The law requires activity in only three of the areas in a given year, but we have always had more than one qualifying activity in each of the seven–we build new brushpiles for shelters, repair checkdams and gabions to control erosion,  plant native plants and put out feed (both) for supplemental feed, remove non-native invasive plants, plant and promote native plants, and use mowing as a means of habitat control,  treat for invasive, non-native fire ants for predator control,  provide permanent water sources for supplemental water, and keep track of what’s living out there and its apparent abundance, documenting with photographs.

One or both of us is out on the land–some part of it anyway–almost every day, severe weather and illness excepted.  I’m about to go check the water at Owl (checked the water at Fox yesterday) and take along some feed for the birds in both locations.

Despite the drought, I  have good things to report in this 8th year of our management–continuing increase in the number of native species of both plants and wildlife.    Numbers within species (some species) dropped this year with the drought, but diversity is my main management goal at this time.    We’ve topped 800 species that I’ve been able to identify….that’s  way more than we started with (175, but not all taxa were surveyed.  For the same taxa as at baseline survey,  we now list 446.)

But now, back to the work that has to be done before I can start the formal annual report.

2 Comments »

  • Comment by Chuck — December 28, 2008 @ 6:00 pm

    1

    “using the same wording as” the agency — this is something that should be obvious to anyone dealing with Government agencies, but it is one that surprisingly many people don’t catch on to, whether in filling out forms for personal projects or trying to obtain contracts for building military equipment.
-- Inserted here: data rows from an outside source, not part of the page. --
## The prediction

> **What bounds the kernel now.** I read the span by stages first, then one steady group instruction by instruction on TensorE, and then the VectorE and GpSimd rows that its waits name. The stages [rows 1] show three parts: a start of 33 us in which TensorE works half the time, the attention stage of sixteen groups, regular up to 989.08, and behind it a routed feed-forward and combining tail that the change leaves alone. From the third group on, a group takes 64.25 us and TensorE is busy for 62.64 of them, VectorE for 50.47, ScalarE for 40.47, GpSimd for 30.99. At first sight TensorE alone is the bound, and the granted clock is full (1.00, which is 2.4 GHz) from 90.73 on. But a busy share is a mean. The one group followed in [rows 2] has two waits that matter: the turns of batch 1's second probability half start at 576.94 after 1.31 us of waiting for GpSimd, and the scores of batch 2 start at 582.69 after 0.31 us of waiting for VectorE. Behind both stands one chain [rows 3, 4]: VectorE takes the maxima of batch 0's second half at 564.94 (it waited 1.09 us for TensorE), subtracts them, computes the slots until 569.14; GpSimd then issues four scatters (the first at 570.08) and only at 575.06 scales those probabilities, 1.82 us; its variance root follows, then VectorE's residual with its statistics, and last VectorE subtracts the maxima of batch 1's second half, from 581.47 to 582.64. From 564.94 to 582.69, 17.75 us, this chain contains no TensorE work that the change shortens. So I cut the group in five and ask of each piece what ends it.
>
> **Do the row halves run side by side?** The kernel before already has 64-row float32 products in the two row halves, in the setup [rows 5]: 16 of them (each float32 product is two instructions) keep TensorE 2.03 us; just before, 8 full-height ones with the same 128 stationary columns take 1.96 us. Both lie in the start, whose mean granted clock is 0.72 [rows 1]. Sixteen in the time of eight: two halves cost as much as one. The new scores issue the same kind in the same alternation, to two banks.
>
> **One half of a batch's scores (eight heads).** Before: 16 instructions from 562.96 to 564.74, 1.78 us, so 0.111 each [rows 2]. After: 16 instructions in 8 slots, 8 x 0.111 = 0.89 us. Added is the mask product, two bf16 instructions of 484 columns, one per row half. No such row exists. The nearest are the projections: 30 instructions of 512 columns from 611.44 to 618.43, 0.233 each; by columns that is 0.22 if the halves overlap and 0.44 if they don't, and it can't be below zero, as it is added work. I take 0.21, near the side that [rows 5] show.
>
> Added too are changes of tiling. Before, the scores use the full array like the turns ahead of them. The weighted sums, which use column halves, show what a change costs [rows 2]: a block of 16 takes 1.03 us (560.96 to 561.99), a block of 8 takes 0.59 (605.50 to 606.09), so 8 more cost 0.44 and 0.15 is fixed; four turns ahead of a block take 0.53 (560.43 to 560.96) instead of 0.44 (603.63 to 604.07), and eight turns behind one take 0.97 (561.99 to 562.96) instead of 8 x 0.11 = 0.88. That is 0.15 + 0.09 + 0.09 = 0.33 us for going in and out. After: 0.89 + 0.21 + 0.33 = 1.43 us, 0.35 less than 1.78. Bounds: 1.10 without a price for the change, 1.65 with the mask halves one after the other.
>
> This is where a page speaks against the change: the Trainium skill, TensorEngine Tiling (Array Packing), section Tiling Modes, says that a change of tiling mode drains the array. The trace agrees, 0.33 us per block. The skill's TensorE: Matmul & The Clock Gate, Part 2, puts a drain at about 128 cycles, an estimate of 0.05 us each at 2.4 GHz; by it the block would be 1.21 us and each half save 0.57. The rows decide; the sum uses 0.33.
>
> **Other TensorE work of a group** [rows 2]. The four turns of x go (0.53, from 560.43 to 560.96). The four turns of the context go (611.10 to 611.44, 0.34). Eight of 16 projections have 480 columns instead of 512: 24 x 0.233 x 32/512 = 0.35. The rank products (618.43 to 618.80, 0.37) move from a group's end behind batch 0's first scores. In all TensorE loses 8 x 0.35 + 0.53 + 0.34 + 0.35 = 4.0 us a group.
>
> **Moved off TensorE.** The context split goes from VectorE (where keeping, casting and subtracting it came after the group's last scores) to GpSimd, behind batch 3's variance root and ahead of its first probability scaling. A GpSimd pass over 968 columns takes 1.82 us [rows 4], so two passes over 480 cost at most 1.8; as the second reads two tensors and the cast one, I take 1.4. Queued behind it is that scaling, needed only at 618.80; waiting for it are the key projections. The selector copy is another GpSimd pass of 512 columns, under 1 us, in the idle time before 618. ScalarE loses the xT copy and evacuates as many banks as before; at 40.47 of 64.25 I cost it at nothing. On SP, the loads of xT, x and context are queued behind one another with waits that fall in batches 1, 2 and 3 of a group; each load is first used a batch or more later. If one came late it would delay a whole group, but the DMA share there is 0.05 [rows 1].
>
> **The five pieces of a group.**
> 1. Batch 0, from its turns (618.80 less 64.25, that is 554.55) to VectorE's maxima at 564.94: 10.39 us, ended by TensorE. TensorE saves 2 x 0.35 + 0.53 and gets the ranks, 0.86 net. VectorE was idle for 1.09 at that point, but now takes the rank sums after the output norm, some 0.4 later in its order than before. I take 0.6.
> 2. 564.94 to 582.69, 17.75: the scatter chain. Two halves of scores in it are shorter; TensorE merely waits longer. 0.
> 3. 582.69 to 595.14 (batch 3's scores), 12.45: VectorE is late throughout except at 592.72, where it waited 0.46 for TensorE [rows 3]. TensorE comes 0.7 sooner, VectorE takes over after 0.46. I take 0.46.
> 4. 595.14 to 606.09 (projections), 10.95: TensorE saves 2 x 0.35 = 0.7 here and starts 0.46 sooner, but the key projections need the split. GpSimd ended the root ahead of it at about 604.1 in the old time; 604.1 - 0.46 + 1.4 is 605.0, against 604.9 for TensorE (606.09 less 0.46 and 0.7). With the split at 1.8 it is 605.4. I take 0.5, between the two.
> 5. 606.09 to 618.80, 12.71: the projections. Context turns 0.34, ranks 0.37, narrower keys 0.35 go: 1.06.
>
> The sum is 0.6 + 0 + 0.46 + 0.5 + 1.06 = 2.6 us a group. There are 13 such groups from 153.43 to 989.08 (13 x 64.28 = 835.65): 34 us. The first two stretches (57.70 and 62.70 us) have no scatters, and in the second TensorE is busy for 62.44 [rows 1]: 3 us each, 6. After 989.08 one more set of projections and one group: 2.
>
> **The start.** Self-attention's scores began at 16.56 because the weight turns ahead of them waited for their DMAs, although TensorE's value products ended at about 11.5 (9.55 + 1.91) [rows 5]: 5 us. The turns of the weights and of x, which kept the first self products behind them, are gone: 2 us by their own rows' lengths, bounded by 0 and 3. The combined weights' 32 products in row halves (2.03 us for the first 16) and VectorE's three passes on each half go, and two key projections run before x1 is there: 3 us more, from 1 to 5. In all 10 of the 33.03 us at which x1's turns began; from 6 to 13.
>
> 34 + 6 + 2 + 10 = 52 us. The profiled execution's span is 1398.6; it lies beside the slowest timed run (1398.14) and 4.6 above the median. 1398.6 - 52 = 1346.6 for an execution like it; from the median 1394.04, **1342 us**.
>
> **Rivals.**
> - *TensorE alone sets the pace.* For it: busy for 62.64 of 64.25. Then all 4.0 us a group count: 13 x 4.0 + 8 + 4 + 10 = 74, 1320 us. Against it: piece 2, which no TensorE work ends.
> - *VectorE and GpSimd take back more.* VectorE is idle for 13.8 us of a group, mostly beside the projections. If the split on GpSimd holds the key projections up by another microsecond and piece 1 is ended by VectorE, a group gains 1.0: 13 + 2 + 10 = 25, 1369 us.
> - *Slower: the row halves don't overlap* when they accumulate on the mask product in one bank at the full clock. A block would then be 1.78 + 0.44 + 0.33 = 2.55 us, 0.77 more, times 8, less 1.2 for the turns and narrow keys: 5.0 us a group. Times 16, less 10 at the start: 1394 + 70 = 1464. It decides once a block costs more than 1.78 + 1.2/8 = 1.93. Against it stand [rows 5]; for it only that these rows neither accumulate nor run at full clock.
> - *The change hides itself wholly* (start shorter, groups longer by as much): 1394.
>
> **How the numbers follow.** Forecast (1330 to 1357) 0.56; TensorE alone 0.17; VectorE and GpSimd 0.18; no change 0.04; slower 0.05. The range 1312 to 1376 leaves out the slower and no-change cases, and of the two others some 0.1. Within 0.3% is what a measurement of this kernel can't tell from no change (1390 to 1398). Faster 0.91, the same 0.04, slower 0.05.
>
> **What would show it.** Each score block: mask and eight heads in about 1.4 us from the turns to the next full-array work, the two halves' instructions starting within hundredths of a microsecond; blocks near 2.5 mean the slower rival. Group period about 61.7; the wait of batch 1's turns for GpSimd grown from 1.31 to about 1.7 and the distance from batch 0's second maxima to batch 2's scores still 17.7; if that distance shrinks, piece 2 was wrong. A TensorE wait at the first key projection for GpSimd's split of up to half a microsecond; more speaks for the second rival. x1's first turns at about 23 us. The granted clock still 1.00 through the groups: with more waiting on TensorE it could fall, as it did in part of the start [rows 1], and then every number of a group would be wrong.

Especially useful in dealing with understaffed, overworked officials.


  • Comment by elizabeth — December 28, 2008 @ 7:54 pm

    2

    Yup. The tax appraisal boards have been briefed by TPWD, so that’s the terminology they know. I think the reason our application for the wildlife management status passed first time, and subsequent yearly reports have gone through, is due in part to my willingness to follow the exact order and wording of the agency even on the part that I’m adding.
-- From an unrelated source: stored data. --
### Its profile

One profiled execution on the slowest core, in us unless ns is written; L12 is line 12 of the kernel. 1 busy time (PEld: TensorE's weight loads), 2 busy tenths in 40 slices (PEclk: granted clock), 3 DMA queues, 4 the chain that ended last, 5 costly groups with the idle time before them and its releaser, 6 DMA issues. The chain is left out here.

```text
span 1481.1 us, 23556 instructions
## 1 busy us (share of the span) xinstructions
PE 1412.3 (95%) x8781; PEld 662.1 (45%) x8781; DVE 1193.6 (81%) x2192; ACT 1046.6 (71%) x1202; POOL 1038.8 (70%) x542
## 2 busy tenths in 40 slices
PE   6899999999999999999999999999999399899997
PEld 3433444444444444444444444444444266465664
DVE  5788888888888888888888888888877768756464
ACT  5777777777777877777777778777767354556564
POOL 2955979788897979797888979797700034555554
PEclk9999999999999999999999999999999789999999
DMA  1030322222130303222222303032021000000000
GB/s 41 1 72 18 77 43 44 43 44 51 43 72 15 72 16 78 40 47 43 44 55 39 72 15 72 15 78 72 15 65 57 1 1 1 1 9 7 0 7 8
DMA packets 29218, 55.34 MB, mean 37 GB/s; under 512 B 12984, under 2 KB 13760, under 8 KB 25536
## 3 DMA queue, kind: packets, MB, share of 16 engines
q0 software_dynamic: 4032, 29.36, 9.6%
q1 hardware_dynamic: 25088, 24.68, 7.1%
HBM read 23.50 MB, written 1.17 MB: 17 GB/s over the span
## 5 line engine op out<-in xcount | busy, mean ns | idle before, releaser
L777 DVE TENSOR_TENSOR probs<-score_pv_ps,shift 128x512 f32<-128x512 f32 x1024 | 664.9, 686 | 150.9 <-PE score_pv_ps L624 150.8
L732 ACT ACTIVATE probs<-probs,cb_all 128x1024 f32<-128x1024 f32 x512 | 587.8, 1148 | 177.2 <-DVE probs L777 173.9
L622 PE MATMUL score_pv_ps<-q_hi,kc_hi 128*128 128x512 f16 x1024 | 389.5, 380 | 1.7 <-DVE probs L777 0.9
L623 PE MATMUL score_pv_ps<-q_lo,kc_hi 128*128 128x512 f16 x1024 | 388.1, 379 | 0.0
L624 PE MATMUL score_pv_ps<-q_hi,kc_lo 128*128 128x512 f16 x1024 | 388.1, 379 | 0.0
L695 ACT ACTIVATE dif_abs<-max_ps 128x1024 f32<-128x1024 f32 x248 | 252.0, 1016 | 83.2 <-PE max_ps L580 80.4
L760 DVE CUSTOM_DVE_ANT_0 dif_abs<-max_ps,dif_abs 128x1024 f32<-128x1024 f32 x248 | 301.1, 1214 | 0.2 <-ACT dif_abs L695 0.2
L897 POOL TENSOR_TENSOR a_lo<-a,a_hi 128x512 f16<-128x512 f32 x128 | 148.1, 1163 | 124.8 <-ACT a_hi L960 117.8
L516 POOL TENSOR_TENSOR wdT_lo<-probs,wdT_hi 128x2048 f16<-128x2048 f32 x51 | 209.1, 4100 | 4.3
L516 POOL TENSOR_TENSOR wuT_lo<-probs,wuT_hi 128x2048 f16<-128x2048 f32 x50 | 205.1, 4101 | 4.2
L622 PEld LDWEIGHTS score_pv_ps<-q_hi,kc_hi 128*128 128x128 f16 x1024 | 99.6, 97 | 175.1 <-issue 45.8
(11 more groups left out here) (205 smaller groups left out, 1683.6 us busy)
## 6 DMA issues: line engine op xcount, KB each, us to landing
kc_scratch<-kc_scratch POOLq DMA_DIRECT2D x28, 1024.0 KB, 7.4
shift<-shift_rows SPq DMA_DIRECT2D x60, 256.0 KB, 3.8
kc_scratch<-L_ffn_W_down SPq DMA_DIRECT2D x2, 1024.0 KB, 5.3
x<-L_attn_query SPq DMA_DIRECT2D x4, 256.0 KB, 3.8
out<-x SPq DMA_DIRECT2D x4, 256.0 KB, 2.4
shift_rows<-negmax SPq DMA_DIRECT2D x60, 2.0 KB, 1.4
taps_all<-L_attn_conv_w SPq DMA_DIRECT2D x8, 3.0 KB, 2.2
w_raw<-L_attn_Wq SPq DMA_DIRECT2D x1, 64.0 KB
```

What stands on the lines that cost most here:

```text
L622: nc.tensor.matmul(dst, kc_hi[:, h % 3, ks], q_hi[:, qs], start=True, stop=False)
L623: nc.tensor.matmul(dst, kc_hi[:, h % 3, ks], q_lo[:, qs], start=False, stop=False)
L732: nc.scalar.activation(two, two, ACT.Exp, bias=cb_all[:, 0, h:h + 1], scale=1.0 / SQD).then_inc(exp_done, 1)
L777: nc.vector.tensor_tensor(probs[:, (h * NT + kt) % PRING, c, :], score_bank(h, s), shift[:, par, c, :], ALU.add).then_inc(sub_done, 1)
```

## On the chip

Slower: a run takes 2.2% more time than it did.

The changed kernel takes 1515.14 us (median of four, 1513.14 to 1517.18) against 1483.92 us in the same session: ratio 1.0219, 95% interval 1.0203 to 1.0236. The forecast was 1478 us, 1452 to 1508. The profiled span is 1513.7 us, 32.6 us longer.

    Then there’s illustration. Pictures are definitely useful (a hint I was given by a company that does wildlife management for clients.) So the 2007 annual report has a front page photo of blue-winged teal (rare occurrence, but 2007 was unusually wet, and two teal spent a day in the north end of the creek,) a pictures of plants we introduced that year and of general environment in which they were planted, picture of water flowing over a check-dam that would later need repair, picture of two species using one of the wildlife water features we built (frog eating damselfly, migrant sparrow bird bathing), pictures of every natural/seasonal water on the place, including two of native fish, one fingerling and one adult guarding a nest, photos of supplemental feed being prepared for transport, a picture of volunteers from a local Audubon Society chapter doing a sparrow walk for census, a page of 12 photos of newly IDed insect species, and a final “end of paper” set of four really pretty pictures: raccoon, bird, jewelwing damselfly, and turtle.

    I use their vocabulary and then bury them in data.